Australia, Personal Finance - Written by Chris Wright on Thursday, September 1, 2011 8:45 - 0 Comments
Smart Investor: Getting Started – Bonds
Smart Investor, September 2011
Almost every tax-paying Australian has exposure to bonds. If you have a super fund, then it’s almost a certainty that it will be putting at least some of your money into this asset class. Bonds are considered a safe haven, an anchor to a portfolio (not always correctly, as we’ll discuss). But how exactly do they work?
Bonds are part of a category that most of the world calls fixed income, but which Australians more commonly call fixed interest. (In both cases it’s a misnomer, since the asset class tends to include some products where the interest rate isn’t fixed at all, but can move around.) You can think of bonds as a variation of cash, in that the same broader principle applies: you lend your money, as you do to a bank when you have a cash account, and get some interest back in return.
Bonds are issued by governments, banks, companies, and supranationals like the World Bank and Asian Development Bank, as a way to fund themselves. A bond is, in essence, an IOU: the issuer borrows a certain amount of money from the market with a promise to pay it back over an agreed period of time with an agreed rate of interest to the lender.
Every bond has several key characteristics. It will have a face value, which is the amount you get back at maturity. It will have a coupon, which is the amount of interest it will pay each year; this is usually paid on a quarterly or twice-yearly basis. And it will have a tenor, which is the bond’s duration – the time after which it must be repaid. In the spectrum of fixed income this can range from overnight or a few months in the money markets, to the three to five year duration common in corporate bonds, and on to 10, 20 or 30 years in government bonds; there have been some bonds issued with a duration of 100 years.
Bonds can become more or less valuable depending on what is happening elsewhere in the markets. If you have a bond that pays a fixed rate of interest, then if broader market interest rates decline, your bond’s rate of interest becomes more valuable; if market interest rates rise, your bond is relatively less valuable. See the box for more on this.

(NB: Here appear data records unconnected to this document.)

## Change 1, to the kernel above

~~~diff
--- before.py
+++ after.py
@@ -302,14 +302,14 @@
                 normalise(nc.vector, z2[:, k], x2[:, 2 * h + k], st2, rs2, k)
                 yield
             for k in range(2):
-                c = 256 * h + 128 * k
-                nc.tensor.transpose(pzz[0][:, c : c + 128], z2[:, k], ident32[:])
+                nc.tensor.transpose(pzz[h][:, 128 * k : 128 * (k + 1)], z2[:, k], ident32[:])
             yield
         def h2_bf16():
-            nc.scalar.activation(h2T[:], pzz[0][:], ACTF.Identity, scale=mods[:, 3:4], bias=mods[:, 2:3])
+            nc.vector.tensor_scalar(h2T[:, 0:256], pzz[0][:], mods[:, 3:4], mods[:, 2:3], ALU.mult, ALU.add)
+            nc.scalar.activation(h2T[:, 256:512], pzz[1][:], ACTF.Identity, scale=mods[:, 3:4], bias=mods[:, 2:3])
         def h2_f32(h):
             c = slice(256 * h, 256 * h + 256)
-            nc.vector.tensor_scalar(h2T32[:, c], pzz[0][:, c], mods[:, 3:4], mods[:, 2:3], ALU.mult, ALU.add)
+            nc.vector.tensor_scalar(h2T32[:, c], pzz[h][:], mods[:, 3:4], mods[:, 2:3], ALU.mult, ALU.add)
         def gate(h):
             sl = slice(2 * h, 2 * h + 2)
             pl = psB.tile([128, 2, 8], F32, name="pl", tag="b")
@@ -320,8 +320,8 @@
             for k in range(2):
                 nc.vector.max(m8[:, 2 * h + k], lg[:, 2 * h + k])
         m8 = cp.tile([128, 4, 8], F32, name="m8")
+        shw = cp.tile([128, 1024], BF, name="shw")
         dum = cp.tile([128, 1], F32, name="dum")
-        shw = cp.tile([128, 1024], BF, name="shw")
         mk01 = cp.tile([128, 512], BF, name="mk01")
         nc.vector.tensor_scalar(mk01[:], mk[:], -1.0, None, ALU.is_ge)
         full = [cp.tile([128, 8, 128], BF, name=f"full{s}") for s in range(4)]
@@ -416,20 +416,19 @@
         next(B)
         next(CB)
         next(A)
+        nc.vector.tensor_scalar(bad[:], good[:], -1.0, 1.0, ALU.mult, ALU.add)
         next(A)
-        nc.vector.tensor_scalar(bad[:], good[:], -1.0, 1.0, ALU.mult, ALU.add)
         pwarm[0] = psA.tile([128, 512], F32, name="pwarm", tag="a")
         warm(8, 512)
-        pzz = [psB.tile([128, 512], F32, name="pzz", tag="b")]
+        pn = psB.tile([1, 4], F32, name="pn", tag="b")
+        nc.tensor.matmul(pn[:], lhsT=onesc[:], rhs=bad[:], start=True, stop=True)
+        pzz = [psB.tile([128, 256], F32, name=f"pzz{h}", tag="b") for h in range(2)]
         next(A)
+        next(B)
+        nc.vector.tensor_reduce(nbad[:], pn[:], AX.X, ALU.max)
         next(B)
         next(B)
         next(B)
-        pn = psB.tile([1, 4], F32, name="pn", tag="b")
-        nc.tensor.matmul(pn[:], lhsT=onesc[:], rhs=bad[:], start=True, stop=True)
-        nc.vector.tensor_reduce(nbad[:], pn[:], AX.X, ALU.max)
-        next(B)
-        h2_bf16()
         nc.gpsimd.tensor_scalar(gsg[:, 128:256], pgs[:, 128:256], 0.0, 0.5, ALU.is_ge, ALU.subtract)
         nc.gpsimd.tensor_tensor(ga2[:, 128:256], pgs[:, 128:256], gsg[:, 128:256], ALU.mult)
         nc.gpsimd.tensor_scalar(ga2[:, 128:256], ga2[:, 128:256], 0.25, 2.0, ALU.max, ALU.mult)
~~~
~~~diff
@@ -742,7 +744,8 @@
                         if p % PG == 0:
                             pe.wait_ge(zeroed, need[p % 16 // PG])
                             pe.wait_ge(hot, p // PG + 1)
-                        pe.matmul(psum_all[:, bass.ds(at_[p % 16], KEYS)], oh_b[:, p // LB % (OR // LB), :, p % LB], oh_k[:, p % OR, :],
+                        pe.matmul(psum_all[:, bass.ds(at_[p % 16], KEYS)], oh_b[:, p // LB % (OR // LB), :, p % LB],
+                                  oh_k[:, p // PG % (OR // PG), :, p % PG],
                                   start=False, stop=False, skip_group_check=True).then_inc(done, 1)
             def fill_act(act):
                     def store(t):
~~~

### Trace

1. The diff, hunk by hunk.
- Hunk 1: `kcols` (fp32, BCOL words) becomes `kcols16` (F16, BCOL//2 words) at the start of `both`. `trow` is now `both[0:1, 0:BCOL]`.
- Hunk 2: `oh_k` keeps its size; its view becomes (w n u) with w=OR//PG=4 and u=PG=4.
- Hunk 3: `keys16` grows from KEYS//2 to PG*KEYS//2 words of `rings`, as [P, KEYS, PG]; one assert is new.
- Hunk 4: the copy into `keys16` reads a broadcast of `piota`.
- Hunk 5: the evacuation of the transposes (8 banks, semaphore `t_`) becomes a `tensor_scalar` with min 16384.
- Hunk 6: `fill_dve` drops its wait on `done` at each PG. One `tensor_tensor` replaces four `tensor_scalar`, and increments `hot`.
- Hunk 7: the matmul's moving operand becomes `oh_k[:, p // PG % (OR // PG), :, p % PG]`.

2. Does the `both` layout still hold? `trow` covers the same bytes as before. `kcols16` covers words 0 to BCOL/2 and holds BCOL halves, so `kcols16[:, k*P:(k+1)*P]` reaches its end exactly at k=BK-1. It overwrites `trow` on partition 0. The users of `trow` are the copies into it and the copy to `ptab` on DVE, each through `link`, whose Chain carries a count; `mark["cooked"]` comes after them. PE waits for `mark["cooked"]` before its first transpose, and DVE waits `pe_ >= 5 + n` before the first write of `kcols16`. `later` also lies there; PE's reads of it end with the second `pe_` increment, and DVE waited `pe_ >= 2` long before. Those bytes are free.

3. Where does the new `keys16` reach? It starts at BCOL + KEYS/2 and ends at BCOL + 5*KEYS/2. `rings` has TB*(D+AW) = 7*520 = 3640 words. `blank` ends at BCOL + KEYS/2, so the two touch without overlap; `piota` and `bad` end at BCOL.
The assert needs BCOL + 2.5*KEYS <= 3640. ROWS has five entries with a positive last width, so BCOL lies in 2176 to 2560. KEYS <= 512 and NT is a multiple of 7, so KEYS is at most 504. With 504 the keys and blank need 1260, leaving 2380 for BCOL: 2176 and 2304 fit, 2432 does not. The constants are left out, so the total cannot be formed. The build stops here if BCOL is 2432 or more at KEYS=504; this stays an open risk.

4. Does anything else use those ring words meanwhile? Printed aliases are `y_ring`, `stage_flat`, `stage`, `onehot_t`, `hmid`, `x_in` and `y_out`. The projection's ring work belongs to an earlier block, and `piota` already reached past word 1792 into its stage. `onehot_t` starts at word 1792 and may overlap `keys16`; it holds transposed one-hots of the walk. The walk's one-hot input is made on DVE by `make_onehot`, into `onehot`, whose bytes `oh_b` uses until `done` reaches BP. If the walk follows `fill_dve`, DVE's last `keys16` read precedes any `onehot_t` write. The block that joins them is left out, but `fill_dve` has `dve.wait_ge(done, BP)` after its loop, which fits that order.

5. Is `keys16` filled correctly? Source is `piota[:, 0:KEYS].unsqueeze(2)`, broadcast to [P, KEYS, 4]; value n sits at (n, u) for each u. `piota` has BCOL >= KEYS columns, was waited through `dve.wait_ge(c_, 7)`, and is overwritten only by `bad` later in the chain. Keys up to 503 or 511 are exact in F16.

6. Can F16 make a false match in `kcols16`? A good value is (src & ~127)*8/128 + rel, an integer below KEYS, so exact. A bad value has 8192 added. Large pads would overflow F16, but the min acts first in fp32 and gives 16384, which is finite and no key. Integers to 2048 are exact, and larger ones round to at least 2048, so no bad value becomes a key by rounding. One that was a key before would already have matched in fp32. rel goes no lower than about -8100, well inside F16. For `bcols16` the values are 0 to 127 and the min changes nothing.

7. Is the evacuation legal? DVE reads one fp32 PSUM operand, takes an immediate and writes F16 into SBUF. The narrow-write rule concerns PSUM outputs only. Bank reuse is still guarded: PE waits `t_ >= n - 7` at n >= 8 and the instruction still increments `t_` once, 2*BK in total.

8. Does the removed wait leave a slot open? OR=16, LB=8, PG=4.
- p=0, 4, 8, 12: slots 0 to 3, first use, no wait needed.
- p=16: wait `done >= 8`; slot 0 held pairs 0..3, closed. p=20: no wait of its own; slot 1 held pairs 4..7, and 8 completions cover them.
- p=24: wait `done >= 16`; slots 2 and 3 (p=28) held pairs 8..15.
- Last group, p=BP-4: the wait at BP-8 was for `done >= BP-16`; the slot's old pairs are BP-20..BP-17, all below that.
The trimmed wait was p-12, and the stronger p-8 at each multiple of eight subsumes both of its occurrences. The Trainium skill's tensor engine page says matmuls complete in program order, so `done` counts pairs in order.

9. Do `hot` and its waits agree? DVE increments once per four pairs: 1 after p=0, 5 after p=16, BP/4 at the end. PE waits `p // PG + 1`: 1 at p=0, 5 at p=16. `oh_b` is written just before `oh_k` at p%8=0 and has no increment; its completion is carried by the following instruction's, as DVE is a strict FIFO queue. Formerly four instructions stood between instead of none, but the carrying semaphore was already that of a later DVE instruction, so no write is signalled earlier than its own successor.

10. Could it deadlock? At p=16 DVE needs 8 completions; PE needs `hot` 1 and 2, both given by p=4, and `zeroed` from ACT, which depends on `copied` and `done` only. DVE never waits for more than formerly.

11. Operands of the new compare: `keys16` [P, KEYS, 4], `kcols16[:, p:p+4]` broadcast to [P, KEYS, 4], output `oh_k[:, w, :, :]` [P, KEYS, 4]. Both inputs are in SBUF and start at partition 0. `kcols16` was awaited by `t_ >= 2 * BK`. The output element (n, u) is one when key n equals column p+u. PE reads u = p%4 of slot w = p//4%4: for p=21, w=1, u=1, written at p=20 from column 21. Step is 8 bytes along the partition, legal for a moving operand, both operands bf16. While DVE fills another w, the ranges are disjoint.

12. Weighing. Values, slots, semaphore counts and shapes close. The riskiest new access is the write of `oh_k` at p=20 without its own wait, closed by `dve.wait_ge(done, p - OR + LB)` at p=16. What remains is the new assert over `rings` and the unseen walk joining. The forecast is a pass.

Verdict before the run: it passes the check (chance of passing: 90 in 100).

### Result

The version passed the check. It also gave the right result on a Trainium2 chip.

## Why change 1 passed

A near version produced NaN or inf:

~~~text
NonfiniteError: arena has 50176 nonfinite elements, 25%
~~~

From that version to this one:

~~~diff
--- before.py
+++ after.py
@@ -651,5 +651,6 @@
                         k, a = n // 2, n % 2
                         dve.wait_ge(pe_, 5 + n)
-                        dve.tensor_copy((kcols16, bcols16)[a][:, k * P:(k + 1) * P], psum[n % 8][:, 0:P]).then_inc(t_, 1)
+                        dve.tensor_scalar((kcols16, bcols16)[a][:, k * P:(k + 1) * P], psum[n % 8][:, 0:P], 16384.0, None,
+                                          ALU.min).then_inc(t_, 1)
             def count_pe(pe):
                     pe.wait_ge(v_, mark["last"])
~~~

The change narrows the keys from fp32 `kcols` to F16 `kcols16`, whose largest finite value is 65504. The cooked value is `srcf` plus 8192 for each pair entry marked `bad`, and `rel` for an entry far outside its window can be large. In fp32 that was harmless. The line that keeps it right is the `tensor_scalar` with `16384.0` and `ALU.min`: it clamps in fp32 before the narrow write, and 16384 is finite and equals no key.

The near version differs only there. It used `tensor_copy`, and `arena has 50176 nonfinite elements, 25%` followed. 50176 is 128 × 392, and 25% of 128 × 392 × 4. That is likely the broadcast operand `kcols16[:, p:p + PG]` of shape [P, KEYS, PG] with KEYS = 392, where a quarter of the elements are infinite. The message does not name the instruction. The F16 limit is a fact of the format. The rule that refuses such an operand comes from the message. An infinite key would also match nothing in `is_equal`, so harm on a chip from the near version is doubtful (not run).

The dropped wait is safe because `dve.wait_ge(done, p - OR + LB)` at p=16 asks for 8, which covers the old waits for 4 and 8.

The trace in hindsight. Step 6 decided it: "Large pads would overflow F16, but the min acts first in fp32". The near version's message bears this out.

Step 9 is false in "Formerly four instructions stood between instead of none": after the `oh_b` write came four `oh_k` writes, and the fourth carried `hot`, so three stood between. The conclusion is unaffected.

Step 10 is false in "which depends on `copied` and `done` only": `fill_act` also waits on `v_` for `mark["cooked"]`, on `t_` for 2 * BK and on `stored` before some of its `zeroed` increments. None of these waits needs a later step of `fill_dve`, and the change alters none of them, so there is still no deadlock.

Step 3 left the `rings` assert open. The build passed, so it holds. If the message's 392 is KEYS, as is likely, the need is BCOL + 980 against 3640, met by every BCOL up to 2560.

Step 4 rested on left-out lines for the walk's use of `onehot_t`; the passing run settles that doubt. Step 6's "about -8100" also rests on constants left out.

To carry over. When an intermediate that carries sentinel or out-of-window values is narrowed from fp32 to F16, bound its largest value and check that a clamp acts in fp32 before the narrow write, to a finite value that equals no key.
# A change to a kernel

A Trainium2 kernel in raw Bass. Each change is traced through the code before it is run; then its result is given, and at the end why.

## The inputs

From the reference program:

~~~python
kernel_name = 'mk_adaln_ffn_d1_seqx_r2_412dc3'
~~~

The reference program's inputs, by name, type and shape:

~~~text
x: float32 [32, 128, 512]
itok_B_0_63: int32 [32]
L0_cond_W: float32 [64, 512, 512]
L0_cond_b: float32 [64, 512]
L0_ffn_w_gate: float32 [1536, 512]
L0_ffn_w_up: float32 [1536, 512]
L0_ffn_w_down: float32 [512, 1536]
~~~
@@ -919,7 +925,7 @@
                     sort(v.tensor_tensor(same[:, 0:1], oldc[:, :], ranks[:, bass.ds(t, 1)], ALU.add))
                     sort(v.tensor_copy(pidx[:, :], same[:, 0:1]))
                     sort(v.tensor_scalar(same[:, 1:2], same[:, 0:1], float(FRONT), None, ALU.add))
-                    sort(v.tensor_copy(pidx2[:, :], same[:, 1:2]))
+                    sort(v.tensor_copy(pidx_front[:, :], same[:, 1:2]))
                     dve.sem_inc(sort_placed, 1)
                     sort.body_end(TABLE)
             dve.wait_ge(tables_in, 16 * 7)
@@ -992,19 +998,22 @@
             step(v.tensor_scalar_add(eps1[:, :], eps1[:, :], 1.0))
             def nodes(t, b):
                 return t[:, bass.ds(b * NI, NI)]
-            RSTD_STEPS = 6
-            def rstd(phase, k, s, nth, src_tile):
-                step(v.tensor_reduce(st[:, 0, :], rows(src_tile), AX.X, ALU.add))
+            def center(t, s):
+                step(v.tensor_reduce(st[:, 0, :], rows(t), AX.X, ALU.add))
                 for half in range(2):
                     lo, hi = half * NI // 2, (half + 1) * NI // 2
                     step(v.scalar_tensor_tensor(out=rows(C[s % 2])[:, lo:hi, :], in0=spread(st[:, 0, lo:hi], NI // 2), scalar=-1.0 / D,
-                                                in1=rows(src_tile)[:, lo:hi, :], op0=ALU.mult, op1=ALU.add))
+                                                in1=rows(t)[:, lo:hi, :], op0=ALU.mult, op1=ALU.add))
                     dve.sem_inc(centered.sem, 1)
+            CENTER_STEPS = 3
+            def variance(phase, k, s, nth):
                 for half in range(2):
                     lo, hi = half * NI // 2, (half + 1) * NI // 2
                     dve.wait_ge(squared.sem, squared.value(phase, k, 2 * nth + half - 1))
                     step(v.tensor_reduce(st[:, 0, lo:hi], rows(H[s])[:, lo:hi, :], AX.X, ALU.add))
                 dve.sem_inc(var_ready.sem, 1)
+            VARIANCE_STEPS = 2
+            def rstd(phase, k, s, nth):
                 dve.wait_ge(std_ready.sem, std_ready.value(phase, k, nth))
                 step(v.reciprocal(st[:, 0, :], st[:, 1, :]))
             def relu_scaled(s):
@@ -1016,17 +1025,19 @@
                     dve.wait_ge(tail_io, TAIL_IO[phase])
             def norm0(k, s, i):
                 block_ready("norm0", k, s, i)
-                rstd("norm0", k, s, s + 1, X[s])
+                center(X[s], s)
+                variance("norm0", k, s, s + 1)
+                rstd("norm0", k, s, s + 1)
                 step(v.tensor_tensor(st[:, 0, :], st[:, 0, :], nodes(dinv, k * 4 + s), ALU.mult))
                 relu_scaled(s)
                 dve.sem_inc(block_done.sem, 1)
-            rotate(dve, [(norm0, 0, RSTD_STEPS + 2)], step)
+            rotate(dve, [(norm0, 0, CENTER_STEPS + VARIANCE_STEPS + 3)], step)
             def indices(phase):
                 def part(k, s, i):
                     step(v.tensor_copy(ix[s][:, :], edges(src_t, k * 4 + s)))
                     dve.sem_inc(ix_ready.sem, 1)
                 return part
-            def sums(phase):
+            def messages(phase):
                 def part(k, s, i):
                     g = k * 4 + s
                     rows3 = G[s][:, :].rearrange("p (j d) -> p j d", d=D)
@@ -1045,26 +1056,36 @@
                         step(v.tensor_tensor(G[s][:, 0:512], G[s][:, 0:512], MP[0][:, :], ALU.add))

While bonds are often seen as a safe haven asset class, the truth is they cover a multitude of risk profiles. For example, an Australian government bond, issued by the Reserve Bank of Australia or a state government is very safe, one of the safest assets in the world; a corporate bond from a blue chip name is pretty reliable; but structured bonds, or high yield bonds from lower-rated issuers, may carry higher risks. Rating agencies like Moody’s and Standard & Poor’s help investors by giving ratings to different bonds and issuers; the rule is that anything below the BBB- level at S&P is called high yield, or to use a less complimentary term, junk.
Very few investors will put money directly into individual bonds other than Commonwealth Treasuries, although an increasing number of listed bonds on the ASX may change this. Instead, most investors go to a fund manager for their fixed income allocation, paying a professional to decide which are the best bonds to hold, and when to get in and out of them.
There is a whole gamut of investment styles in the fixed income universe. Some funds focus only on Australian fixed income, others on international; some will only buy higher rated credits, others focus on lower ones; some look at structured bonds like convertibles (which start out behaving like a bond but may convert into shares in certain circumstances), and others do not. There was a time when Australian investors were being put into highly complicated fixed income products like collateralized debt obligations (CDOs), but these have fallen badly out of favour with the global financial crisis. These days, simplicity is in favour.
BOX: How a bond’s value can change
A bond’s coupon tells you what rate of interest you will get from it. But that’s not the same as the yield the bond will provide.
Let’s say you buy a $1,000 bond that pays a 10% coupon, paying out $100. At the outset, it has a yield of 10%. That’s easy. But if the bond’s price rises or falls, then the yield changes. Perhaps confusingly, when the price goes up, the yield goes down; when the price goes down, the yield goes up.
Why? Well, if the bond’s value dropped from $1000 to $900, but it’s still paying out the guaranteed $100 (your 10% coupon), then the yield is higher (100/900 = 11.1%) because your return is greater relative to the value of the bond that is paying it out. Fund managers will look further than this to another measurement called yield to maturity, which calculates the total return you will receive if you hold a bond to maturity. There’s no need for most individual investors to hammer this one out as they’ll generally be trusting decisions to a fund manager.
Generally, investors want to buy bonds with high yields, provided they have comfort those yields are sustainable; but if they already own a bond, then they instead want the price of the bond to go up (and hence the yield to fall), giving them a better return on their investment. It’s all about perspective.